NEW YORK - In the 1960s the Ukrainian American community came together with Harvard academics and fund-raisers at the Ukrainian Studies Fund to establish a university-based publications program devoted to Ukraine. Perhaps at that time they dreamed of such a moment as happened on May 15 at Lincoln Center. I was in kindergarten when the first volumes of the Harvard Series in Ukrainian Studies started rolling off the presses, so I do not know for sure. But I cannot help being struck by the perspicacity with which these men and women planted a seed that has yielded so much.

The presence of the Harvard Ukrainian Research Institute at the PEN America gala seemed an anomaly - a little David among the Goliaths of publishing such as Knopf, Viking, and Farrar, Strauss & Giroux. People could be heard asking, "Harvard Ukrainian Research Institute - what's that? Why are they here?" But by the time that Dr. James Brasfield and Oleh Lysheha had made their speeches, these doubters knew a bit more about Ukraine. And they also knew that there is a special place at Harvard that publishes first-rate books about Ukraine.

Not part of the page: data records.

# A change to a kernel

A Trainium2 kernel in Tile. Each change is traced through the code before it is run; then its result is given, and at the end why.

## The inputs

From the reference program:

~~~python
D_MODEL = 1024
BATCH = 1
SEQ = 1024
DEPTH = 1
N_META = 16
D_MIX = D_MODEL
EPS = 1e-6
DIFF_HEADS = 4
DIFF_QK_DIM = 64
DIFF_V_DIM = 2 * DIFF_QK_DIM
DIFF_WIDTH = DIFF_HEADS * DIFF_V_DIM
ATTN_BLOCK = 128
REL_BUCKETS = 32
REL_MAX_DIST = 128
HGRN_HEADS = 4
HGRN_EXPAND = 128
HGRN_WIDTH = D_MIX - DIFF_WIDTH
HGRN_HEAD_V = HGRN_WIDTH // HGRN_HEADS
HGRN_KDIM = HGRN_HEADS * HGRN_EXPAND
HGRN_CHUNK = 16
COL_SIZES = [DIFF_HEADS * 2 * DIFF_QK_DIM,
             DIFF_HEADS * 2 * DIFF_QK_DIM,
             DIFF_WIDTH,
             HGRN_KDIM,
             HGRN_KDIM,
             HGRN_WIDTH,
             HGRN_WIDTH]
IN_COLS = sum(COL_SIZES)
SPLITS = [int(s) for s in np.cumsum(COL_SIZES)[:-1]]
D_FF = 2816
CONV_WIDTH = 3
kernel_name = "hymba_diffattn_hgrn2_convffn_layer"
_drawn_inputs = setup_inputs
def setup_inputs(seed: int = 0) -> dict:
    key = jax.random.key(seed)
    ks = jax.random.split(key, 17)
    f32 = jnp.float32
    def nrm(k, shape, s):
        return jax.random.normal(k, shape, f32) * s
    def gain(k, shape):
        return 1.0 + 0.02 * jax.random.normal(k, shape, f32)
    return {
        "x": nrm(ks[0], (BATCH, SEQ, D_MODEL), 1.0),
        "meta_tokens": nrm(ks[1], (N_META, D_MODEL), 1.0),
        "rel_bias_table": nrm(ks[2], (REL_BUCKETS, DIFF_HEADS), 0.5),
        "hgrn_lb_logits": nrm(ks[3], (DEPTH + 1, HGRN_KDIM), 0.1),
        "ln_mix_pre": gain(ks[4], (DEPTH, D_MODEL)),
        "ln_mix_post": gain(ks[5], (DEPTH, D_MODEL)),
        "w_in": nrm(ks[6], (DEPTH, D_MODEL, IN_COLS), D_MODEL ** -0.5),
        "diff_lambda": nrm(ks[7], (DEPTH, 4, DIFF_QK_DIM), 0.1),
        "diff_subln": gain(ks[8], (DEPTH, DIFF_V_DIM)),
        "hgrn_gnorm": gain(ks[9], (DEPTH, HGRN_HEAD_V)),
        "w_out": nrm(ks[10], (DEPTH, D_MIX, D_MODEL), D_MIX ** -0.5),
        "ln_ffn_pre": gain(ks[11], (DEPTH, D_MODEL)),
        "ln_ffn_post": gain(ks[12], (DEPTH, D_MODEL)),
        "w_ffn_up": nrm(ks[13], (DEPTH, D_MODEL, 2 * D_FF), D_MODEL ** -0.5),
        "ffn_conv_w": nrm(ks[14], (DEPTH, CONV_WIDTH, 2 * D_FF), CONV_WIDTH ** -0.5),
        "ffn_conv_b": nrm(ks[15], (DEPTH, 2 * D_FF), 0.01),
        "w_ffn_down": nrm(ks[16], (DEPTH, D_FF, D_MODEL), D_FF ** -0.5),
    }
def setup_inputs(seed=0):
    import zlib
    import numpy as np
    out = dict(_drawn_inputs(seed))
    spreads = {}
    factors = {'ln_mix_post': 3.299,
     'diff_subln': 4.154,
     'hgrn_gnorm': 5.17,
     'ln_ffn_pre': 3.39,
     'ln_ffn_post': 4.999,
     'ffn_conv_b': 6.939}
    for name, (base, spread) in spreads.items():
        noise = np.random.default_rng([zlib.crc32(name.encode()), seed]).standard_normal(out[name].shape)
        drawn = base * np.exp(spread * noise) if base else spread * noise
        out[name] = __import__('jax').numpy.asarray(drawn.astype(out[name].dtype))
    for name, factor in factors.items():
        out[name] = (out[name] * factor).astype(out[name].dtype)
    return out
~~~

Each of HURI's publications is both an ambassador and a visiting professor, whether to an individual home, a community library or a university classroom. When he became director of the institute, Dr. Roman Szporluk especially emphasized the need for translation of cultural materials, and Dr. George Grabowicz brought the Lysheha translation to HURI through his personal relationship with Messrs. Lysheha and Brasfield.

In line with HURI's basic commitment to bringing Ukrainian culture to the American public, Mr. Lysheha's poems have presented Ukraine to the imagination of new audiences, while providing enduring proof of the vitality of Ukrainian thought and literary skill to those who long have been mindful of Ukraine.

At the same time, the institute's publications continue to go out into the world at the highest standard, as witnessed this year by the presentation of the American Association for Ukrainian Studies' book prize to the Rev. Dr. Borys Gudziak's "Crisis and Reform" and the Milewski Prize, awarded in Warsaw, to Murray Rosman for his HURI book "The Lords' Jews."

So, to those wise men and women who planted so fertile a seed many years ago, and to those who continue to donate to our institute in order to make sure it remains healthy and vibrant: thank you. We will try to make sure that it continues to produce the finest fruit possible.


Robert DeLossa is director of publications at the Ukrainian Research Institute at Harvard University.